Linked versus unlinked estimates of mortality and length of life by education and marital status: evidence from the first record linkage study in Lithuania
Social Science and Medicine, 64:7, 1392–1406 (2007)
Earlier studies have found large and increasing with time differences in mortality by education and marital status in post-Soviet countries. Their results are based on independent tabulations of population and deaths counts (unlinked data).
The present study provides the first census-linked estimates of group-specific mortality and the first comparison between census-linked and unlinked mortality estimates for a post-Soviet country. The study is based on a data set linking 140,000 deaths occurring in 2001–2004 in Lithuania with the population census of 2001. The same socio-demographic information
about the deceased is available from both the census and death records. Cross-tabulations and Poisson regressions are used to compare linked and unlinked data. Linked and unlinked estimates of life expectancies and mortality rate ratios are calculated with standard life table techniques and Poisson regressions. For the two socio-demographic variables under
study, the values from the death records partly differ from those from the census records. The deviations are especially significant for education, with 72–73%, 66–67%, and 82–84% matching for higher education, secondary education, and lower education, respectively. For marital status, deviations are less frequent.
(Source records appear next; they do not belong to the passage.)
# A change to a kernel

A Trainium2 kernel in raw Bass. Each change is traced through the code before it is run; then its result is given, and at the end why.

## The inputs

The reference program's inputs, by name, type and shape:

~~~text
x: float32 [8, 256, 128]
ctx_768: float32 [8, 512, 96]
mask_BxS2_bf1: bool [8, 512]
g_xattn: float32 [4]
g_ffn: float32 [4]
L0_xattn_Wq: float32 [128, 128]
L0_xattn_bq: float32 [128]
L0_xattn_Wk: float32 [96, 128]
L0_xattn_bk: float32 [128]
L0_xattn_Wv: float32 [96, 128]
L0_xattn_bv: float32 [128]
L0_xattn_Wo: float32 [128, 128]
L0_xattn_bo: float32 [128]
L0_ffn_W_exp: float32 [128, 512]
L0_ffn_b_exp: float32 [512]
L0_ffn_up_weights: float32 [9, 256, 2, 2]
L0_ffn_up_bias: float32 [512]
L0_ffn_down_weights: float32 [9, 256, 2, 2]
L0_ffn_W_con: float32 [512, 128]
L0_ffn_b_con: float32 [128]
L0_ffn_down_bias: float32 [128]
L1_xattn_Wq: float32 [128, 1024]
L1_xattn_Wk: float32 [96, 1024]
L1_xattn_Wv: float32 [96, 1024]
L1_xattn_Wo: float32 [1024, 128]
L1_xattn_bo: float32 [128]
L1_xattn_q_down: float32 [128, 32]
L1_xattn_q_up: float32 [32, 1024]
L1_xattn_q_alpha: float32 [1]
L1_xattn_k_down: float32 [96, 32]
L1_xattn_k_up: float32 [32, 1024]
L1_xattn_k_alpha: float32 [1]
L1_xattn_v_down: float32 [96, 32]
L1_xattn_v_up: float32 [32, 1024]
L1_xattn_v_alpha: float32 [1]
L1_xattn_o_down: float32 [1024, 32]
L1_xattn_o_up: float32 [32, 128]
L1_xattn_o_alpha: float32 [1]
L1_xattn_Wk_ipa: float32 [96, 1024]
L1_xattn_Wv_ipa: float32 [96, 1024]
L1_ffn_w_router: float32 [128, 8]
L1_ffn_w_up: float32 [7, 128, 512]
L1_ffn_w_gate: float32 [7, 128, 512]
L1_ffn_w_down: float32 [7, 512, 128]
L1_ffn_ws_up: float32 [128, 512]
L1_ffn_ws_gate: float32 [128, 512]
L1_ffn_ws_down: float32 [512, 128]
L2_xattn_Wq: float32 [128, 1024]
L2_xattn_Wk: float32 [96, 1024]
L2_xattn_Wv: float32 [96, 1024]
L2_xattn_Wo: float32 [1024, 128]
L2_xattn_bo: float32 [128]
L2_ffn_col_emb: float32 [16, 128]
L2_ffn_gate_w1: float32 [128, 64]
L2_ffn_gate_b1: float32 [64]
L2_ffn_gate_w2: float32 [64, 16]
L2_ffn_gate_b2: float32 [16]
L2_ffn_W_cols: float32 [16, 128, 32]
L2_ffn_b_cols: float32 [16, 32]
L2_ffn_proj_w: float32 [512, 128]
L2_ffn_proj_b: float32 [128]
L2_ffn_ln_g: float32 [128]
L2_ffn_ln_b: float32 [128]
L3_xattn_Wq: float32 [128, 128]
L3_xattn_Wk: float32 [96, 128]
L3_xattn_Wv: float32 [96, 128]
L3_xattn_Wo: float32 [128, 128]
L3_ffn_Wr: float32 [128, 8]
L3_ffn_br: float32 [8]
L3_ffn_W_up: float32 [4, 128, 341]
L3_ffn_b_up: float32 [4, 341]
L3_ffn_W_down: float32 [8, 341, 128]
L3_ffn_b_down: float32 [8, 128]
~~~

For education and marital status, unlinked
estimates tend to overstate mortality in disadvantaged groups and they understate mortality in advantaged groups. The differences in inter-group life expectancy and the mortality rate ratios thus are significantly overestimated in the unlinked data. Socio-demographic differences in mortality previously observed in Lithuania and possibly other post-Soviet
countries are overestimated. The growth in inequalities over the 1990s is real but might be overstated. The results of this study confirm the existence of large and widening health inequalities but call for better data.